Reproduce the data in its entirety, exactly as supplied.

Source data:
= = = = = = =

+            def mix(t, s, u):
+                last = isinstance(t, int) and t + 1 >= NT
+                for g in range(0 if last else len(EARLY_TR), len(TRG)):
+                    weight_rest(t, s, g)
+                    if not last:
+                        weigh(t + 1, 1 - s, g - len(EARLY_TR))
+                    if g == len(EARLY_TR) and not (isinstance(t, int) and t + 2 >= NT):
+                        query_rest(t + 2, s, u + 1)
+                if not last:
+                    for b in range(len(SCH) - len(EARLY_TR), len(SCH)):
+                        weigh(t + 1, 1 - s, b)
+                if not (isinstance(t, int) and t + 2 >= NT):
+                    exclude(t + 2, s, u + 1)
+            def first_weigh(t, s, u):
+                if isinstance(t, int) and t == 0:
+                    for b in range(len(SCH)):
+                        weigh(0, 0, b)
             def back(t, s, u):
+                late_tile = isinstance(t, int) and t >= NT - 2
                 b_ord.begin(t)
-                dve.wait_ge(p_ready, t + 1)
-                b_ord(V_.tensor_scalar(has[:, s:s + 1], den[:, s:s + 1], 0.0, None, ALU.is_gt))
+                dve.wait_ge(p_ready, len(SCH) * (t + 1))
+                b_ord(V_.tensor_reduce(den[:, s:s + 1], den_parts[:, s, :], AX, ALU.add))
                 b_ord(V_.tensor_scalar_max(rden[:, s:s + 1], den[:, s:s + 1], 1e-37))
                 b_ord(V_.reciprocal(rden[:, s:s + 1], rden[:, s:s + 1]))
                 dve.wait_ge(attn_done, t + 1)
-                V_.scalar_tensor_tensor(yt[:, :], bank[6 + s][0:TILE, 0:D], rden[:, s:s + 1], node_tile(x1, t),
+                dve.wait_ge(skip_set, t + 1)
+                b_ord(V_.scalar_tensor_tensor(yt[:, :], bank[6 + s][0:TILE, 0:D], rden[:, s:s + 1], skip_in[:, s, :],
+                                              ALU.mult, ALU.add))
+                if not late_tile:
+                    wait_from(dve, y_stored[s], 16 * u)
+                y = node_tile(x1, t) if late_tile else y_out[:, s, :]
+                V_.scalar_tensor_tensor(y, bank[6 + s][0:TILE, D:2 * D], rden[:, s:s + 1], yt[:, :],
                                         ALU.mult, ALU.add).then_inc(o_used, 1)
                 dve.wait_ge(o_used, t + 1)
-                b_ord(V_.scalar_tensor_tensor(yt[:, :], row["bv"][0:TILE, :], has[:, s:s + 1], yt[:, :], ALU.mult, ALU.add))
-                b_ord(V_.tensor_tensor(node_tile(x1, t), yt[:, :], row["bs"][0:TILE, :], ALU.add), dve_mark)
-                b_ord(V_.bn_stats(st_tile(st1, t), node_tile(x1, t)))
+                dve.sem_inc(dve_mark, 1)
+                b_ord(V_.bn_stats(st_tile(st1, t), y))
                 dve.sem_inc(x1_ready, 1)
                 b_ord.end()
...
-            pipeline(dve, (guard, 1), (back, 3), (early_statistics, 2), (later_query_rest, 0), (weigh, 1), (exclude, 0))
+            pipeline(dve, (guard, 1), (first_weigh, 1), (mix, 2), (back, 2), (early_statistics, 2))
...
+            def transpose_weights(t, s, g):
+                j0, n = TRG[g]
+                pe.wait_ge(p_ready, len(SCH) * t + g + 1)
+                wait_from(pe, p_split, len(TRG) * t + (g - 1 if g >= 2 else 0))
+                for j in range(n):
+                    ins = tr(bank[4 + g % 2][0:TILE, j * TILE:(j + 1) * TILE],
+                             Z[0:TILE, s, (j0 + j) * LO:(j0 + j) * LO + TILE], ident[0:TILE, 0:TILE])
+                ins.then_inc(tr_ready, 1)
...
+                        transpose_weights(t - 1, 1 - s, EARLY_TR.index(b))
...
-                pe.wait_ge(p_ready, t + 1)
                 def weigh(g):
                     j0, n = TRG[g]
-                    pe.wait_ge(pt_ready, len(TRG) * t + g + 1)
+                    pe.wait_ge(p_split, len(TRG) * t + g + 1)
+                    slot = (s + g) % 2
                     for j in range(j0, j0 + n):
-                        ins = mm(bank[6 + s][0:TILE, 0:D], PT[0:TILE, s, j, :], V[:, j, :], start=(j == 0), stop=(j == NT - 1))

= = = = = = =

Output:
+            def mix(t, s, u):
+                last = isinstance(t, int) and t + 1 >= NT
+                for g in range(0 if last else len(EARLY_TR), len(TRG)):
+                    weight_rest(t, s, g)
+                    if not last:
+                        weigh(t + 1, 1 - s, g - len(EARLY_TR))
+                    if g == len(EARLY_TR) and not (isinstance(t, int) and t + 2 >= NT):
+                        query_rest(t + 2, s, u + 1)
+                if not last:
+                    for b in range(len(SCH) - len(EARLY_TR), len(SCH)):
+                        weigh(t + 1, 1 - s, b)
+                if not (isinstance(t, int) and t + 2 >= NT):
+                    exclude(t + 2, s, u + 1)
+            def first_weigh(t, s, u):
+                if isinstance(t, int) and t == 0:
+                    for b in range(len(SCH)):
+                        weigh(0, 0, b)
             def back(t, s, u):
+                late_tile = isinstance(t, int) and t >= NT - 2
                 b_ord.begin(t)
-                dve.wait_ge(p_ready, t + 1)
-                b_ord(V_.tensor_scalar(has[:, s:s + 1], den[:, s:s + 1], 0.0, None, ALU.is_gt))
+                dve.wait_ge(p_ready, len(SCH) * (t + 1))
+                b_ord(V_.tensor_reduce(den[:, s:s + 1], den_parts[:, s, :], AX, ALU.add))
                 b_ord(V_.tensor_scalar_max(rden[:, s:s + 1], den[:, s:s + 1], 1e-37))
                 b_ord(V_.reciprocal(rden[:, s:s + 1], rden[:, s:s + 1]))
                 dve.wait_ge(attn_done, t + 1)
-                V_.scalar_tensor_tensor(yt[:, :], bank[6 + s][0:TILE, 0:D], rden[:, s:s + 1], node_tile(x1, t),
+                dve.wait_ge(skip_set, t + 1)
+                b_ord(V_.scalar_tensor_tensor(yt[:, :], bank[6 + s][0:TILE, 0:D], rden[:, s:s + 1], skip_in[:, s, :],
+                                              ALU.mult, ALU.add))
+                if not late_tile:
+                    wait_from(dve, y_stored[s], 16 * u)
+                y = node_tile(x1, t) if late_tile else y_out[:, s, :]
+                V_.scalar_tensor_tensor(y, bank[6 + s][0:TILE, D:2 * D], rden[:, s:s + 1], yt[:, :],
                                         ALU.mult, ALU.add).then_inc(o_used, 1)
                 dve.wait_ge(o_used, t + 1)
-                b_ord(V_.scalar_tensor_tensor(yt[:, :], row["bv"][0:TILE, :], has[:, s:s + 1], yt[:, :], ALU.mult, ALU.add))
-                b_ord(V_.tensor_tensor(node_tile(x1, t), yt[:, :], row["bs"][0:TILE, :], ALU.add), dve_mark)
-                b_ord(V_.bn_stats(st_tile(st1, t), node_tile(x1, t)))
+                dve.sem_inc(dve_mark, 1)
+                b_ord(V_.bn_stats(st_tile(st1, t), y))
                 dve.sem_inc(x1_ready, 1)
                 b_ord.end()
...
-            pipeline(dve, (guard, 1), (back, 3), (early_statistics, 2), (later_query_rest, 0), (weigh, 1), (exclude, 0))
+            pipeline(dve, (guard, 1), (first_weigh, 1), (mix, 2), (back, 2), (early_statistics, 2))
...
+            def transpose_weights(t, s, g):
+                j0, n = TRG[g]
+                pe.wait_ge(p_ready, len(SCH) * t + g + 1)
+                wait_from(pe, p_split, len(TRG) * t + (g - 1 if g >= 2 else 0))
+                for j in range(n):
+                    ins = tr(bank[4 + g % 2][0:TILE, j * TILE:(j + 1) * TILE],
+                             Z[0:TILE, s, (j0 + j) * LO:(j0 + j) * LO + TILE], ident[0:TILE, 0:TILE])
+                ins.then_inc(tr_ready, 1)
...
+                        transpose_weights(t - 1, 1 - s, EARLY_TR.index(b))
...
-                pe.wait_ge(p_ready, t + 1)
                 def weigh(g):
                     j0, n = TRG[g]
-                    pe.wait_ge(pt_ready, len(TRG) * t + g + 1)
+                    pe.wait_ge(p_split, len(TRG) * t + g + 1)
+                    slot = (s + g) % 2
                     for j in range(j0, j0 + n):
-                        ins = mm(bank[6 + s][0:TILE, 0:D], PT[0:TILE, s, j, :], V[:, j, :], start=(j == 0), stop=(j == NT - 1))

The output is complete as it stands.